The truth is I started writing by accident. My mother was a teacher, yes, but other than that little detail there was little in my upbringing to suggest I ought to make words my home. Not the typical writer’s nuclear family, i.e., two parent household, educator and artisan, and shelves of hoary, dusty book spines marking every room.
My mother was a single parent managing to scratch and scrape a living, pay the bills and put food in the mouths of me plus four other siblings. Bedtime stories and the perusal of English language classics – Bronté, Eyre, Dickens or whoever – wasn’t really an option for an inner-city working class immigrant trying to settle in a new country, a new culture and language, all without the sundry comforts of friends and family for support, and all whilst managing, somehow, to study toward a teaching qualification.
And so as a boy I loved sports – football, athletics, the kind of play that was tangible and physical – and I was very good at them. I felt no need for exploring realities beyond the one available to my five senses. I was having fun in the real world, the here and now.
And so when I did, at last, start to develop an appetite for reading and a desire to write, it was, in the truest sense, a discovery, one rendered by a newfound and, in my opinion, necessary thirst to escape.
Work was pressured. There were family problems. There was a lot of stress. I needed some relief and writing, for me, somehow became that valve of respite, a way to let off steam.
And so since then this has been my belief; that creativity, at its core, isn’t a choice. It’s a compulsion, an instinct, and one that everyone possesses.
I’ll defer to the words of novelist and memoirist, Dani Shapiro, speaking about her own journey toward writing, to elaborate further.

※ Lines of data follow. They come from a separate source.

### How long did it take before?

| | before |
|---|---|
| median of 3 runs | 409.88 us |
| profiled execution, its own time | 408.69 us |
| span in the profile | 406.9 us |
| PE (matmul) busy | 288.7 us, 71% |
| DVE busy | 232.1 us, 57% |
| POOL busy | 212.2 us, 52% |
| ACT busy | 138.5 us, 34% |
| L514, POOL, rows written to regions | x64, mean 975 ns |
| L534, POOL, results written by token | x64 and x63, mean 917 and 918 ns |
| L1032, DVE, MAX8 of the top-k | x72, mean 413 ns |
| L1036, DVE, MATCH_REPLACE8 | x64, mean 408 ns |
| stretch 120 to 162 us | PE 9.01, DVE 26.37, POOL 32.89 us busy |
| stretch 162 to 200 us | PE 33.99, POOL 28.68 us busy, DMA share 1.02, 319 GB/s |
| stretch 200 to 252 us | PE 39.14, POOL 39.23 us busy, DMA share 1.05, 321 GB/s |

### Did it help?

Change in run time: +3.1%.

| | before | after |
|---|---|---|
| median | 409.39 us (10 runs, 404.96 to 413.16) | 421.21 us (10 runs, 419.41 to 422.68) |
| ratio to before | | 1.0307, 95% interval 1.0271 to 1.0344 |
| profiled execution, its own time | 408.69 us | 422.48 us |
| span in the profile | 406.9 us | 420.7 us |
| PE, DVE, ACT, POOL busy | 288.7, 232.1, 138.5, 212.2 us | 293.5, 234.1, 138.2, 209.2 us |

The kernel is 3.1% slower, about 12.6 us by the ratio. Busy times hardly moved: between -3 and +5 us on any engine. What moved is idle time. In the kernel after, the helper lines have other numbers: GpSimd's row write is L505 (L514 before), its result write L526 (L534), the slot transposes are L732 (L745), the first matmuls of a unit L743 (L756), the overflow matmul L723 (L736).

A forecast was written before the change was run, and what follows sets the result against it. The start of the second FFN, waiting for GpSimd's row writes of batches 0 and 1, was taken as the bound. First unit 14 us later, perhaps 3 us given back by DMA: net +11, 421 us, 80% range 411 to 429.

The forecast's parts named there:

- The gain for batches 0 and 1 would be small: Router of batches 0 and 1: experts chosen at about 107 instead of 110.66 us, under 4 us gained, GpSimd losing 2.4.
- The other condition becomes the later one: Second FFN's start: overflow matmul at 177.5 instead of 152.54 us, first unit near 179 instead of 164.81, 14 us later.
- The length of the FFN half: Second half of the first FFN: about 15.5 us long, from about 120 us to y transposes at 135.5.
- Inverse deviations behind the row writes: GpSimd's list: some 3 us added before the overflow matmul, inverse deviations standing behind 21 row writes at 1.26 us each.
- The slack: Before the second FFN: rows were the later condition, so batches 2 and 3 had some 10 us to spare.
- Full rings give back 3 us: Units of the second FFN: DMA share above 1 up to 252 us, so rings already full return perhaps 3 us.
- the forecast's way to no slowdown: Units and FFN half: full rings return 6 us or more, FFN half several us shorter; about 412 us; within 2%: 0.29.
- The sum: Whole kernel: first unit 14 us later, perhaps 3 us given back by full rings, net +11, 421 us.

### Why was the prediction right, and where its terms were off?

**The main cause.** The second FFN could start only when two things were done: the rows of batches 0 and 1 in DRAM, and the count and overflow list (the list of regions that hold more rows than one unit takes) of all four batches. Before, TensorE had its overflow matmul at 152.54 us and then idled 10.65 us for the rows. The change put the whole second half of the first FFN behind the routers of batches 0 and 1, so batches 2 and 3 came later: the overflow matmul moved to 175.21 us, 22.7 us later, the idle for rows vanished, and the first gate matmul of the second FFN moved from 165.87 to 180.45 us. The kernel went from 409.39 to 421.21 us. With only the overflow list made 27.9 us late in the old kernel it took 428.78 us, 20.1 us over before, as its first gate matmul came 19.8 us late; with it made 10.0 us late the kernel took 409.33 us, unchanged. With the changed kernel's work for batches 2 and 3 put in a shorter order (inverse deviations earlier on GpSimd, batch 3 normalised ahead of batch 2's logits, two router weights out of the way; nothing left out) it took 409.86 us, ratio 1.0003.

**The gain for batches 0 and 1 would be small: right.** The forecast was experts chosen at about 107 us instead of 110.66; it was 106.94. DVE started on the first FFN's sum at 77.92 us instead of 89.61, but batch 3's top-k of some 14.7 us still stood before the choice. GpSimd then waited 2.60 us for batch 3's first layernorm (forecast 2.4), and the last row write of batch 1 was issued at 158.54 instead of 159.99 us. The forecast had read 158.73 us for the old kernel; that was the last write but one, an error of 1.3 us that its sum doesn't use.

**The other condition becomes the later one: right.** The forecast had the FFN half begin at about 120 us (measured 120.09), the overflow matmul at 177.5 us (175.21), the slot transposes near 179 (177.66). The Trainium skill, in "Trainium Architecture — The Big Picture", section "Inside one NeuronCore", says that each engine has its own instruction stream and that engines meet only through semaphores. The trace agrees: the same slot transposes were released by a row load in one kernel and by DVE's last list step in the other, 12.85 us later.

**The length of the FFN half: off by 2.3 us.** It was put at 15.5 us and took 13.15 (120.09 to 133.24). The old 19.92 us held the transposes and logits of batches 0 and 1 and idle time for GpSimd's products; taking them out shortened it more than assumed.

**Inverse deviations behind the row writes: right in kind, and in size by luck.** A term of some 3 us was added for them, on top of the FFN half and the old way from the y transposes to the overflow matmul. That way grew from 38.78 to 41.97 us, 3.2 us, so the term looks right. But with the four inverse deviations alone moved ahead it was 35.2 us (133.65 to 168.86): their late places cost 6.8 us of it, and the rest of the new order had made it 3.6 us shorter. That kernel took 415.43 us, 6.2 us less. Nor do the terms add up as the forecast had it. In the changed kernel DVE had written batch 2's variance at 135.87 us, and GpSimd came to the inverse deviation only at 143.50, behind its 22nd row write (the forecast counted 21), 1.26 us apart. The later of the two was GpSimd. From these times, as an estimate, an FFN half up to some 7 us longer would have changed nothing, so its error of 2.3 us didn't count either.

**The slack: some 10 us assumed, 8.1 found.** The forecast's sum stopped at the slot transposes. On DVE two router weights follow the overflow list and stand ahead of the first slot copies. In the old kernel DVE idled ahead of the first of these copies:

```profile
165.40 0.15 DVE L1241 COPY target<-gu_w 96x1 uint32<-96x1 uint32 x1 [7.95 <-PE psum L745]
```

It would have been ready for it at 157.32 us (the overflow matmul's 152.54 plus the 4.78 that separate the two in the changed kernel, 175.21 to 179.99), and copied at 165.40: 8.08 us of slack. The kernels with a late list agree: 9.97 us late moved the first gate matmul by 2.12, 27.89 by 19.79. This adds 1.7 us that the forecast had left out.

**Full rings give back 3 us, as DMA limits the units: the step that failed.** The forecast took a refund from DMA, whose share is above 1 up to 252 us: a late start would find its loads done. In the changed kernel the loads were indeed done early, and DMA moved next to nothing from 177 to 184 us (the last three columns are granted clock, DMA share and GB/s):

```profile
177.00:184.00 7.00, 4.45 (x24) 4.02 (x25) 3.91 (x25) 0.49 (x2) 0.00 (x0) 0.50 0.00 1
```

Life was elsewhere – I was sure of it – and writing was what took me there. In my notebooks, I escaped… I tried to make sense of myself. I had no intention of becoming a writer. I didn’t know that becoming a writer was possible. Still, writing was what saved me. It presented me with a window into the infinite. It allowed me to create order out of chaos.
Dani Shapiro
And I suppose, in my way, I’ve been creating ever since.